Mr. GLASGOW. Now, is it your view that every branch of the Department should be self-sustaining?

Mr. HUBBARD. I do not see why not, if it can be done. The various classes of matter-necessarily mail matter is divided into classesMr. GLASGOW. Yes,

Mr. HUBBARD. And being first divided into classes, it seems to me, in the practical way of doing things, that each class ought to pay for the handling of it.

Mr. GLASGOW. That is what you think?

Mr. HUBBARD. The post-office was not instituted as a money-making proposition, but I can not understand really why the merchant who sells shoes should be obliged to pay 16 cents a pound to send a pair of shoes weighing a pound through the mails while the publisher sends his commodity for 1 cent a pound.

Mr. GLASGOW. Of course, that is a question of policy.

Mr. HUBBARD. It is in the line of your inquiry.

Mr. GLASGOW. Now, what I want to ask is this: What do you estimate to be the loss in carrying second-class matter?

Mr. HUBBARD. I have never made what I am willing to call a firstclass estimate.

Mr. GLASGOW. I mean just approximately.

Mr. HUBBARD. I would say about 5 cents a pound.

Mr. GLASGOW. That would be about $30,000,000.

Mr. HUBBARD. Yes; I take it there. I have taken that figure in computing.

Mr. GLASGOW. Then, if the second-class mail matter were self-sustaining, the revenues from it would be about $30,000,000 instead of $6,000,000?

Mr. HUBBARD. Yes.

Mr. GLASGOW. That would mean that for the last year instead of there being a deficit in the whole Post-Office Department there would be a surplus of about $10,000,000.

Mr. HUBBARD. So.

Mr. GLASGOW. Do you think that the Post-Office Department ought to make money?

Mr. HUBBARD. Well, now, we come to the consideration of other questions.

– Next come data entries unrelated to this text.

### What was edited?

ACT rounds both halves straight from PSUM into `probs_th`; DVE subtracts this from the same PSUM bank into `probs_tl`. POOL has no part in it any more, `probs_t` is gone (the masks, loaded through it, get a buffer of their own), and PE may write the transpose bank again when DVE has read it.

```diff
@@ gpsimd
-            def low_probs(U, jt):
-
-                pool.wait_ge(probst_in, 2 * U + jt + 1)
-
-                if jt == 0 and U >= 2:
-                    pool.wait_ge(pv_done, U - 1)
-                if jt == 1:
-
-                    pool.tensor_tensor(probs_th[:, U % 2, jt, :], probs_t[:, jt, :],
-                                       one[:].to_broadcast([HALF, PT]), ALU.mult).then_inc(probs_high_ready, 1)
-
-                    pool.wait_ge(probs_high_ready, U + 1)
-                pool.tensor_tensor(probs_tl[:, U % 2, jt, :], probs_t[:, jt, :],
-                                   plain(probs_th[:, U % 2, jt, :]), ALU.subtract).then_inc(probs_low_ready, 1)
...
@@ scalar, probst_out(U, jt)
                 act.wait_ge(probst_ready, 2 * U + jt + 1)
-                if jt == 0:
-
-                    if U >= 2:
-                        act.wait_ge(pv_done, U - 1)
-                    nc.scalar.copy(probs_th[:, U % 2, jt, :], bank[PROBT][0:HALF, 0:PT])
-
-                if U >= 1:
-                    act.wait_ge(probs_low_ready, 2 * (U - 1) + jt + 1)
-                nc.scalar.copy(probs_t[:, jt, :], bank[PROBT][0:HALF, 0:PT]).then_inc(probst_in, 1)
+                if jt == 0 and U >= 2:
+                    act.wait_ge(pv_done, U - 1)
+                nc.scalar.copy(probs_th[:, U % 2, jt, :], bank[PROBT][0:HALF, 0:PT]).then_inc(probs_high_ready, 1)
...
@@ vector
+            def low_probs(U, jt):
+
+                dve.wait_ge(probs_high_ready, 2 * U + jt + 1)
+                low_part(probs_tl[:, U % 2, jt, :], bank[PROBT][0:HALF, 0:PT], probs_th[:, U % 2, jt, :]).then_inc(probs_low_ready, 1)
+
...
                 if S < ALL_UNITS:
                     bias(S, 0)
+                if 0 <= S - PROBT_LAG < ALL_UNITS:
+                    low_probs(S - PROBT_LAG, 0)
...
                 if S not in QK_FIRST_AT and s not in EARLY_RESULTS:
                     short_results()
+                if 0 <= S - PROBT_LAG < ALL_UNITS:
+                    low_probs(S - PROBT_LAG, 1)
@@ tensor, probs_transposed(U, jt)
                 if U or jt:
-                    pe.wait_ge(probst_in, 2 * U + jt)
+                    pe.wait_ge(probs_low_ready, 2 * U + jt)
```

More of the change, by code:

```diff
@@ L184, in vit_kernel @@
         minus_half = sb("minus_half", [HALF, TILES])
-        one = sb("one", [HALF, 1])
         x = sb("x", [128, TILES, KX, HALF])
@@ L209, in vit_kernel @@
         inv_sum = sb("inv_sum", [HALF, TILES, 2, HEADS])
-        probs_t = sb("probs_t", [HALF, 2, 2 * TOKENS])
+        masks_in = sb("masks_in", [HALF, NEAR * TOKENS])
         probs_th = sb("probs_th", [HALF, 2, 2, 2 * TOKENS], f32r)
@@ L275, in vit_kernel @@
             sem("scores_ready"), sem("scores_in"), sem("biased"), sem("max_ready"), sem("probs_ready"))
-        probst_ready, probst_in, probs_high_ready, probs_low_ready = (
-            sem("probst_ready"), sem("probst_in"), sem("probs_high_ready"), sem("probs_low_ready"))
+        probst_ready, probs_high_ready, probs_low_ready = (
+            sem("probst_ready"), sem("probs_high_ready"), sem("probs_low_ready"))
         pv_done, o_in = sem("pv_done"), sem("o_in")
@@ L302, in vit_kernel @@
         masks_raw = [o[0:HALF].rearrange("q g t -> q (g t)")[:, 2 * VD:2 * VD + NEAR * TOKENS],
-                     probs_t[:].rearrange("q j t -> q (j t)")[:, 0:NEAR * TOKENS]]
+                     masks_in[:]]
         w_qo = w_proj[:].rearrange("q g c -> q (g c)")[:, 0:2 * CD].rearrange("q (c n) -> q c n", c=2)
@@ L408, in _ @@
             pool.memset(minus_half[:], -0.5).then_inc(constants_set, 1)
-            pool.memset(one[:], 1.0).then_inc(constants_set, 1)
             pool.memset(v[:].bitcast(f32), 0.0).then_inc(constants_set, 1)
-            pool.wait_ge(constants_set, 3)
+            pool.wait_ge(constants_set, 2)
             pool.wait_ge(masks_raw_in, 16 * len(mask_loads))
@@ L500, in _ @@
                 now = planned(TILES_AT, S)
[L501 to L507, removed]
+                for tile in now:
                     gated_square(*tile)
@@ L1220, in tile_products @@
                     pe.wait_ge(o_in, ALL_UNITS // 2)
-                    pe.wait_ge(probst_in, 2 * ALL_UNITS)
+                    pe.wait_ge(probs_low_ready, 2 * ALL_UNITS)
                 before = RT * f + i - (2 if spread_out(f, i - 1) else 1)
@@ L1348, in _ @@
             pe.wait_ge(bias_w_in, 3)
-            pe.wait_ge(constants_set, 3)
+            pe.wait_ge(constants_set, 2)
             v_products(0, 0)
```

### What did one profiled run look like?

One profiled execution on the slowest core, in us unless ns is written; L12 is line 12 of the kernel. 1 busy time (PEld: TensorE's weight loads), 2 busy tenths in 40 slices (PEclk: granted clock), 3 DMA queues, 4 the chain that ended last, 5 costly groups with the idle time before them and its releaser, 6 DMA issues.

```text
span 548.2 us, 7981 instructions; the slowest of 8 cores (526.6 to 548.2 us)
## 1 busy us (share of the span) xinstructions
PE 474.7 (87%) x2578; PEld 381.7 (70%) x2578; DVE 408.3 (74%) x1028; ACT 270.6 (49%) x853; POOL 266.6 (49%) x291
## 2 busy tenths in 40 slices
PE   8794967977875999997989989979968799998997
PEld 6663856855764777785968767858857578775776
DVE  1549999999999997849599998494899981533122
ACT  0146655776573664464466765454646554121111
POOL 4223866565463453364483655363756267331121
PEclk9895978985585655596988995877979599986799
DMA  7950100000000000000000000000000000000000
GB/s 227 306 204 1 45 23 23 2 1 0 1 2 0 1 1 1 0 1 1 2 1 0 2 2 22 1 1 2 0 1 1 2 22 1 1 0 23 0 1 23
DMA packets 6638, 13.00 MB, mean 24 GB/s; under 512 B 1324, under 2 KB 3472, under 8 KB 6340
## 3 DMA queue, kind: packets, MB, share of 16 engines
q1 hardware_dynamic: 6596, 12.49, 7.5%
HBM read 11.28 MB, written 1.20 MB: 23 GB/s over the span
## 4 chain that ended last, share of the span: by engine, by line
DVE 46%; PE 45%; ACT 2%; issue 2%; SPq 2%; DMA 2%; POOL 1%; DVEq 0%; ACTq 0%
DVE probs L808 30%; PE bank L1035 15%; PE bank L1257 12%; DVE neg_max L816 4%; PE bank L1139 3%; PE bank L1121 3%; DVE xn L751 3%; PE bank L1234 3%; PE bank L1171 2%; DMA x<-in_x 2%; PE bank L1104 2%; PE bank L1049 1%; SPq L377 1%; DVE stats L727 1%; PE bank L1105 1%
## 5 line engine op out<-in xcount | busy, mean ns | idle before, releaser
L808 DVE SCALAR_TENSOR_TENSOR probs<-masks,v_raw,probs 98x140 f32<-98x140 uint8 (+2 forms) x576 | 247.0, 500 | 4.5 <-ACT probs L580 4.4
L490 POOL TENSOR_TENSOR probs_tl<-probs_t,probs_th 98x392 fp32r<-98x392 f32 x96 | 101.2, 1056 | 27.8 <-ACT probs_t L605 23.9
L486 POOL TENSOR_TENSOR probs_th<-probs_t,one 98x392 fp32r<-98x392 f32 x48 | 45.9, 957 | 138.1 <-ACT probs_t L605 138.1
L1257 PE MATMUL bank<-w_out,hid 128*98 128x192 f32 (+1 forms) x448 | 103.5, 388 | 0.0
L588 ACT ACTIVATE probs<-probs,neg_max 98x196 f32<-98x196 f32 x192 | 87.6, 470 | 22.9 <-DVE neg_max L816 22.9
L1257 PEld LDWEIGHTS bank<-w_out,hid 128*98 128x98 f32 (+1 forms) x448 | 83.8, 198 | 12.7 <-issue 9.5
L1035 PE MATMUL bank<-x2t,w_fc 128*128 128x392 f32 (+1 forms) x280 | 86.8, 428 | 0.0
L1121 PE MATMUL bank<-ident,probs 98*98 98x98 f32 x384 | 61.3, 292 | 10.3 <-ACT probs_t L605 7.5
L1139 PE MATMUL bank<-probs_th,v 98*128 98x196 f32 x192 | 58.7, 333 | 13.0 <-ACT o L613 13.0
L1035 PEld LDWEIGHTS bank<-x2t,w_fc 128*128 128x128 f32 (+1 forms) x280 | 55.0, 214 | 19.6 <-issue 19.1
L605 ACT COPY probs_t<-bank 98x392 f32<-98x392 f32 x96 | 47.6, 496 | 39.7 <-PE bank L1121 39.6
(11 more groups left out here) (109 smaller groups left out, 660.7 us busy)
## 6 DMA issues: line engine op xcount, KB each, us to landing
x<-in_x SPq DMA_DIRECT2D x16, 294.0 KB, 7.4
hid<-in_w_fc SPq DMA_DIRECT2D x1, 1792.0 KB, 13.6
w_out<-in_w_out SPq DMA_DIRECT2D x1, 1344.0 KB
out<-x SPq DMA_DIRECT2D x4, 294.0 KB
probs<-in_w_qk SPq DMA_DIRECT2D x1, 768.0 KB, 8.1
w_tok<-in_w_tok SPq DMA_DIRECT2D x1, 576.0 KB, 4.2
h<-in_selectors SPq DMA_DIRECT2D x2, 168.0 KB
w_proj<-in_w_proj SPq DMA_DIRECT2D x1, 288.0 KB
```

There are some gentlemen here representing a postal reform proposition (I understand they were here yesterday), and they want a 1-cent postage on letters, you know, and a lot of other fellows want the same thing.

Mr. GLASGOW. Yes; but I do not think you ought to work this matter out upon the theory of giving to everybody everything they want. Mr. HUBBARD. Oh, no; but I say-now this is just my opinion about it-I would like, if we could, to see the various classes of mail matter paying their way through the mails for transportation and delivery. I would then like to see how much money that makes under the present units of weight and postage as assessable upon those units of weight; how much money that would make to the good. Then I would like to have Congress look the question over carefully and see who, if anybody, is not receiving enough pay. Now, I am not a sandbagger on the Treasury at all, but there are people in the postal service who are not paid what they should be paid. If there were a surplus I would like to have some of that surplus put into an adjustment, and pay fair wages to men employed in the service, and then take up the question of where the postage should be cheaper, where one class is paying too much, and cheapen the postage. That is what I should like to see, and I do not like to hear 1-cent postage howled about, and the other postage, and so on, until some adjustments are made and we see where we are.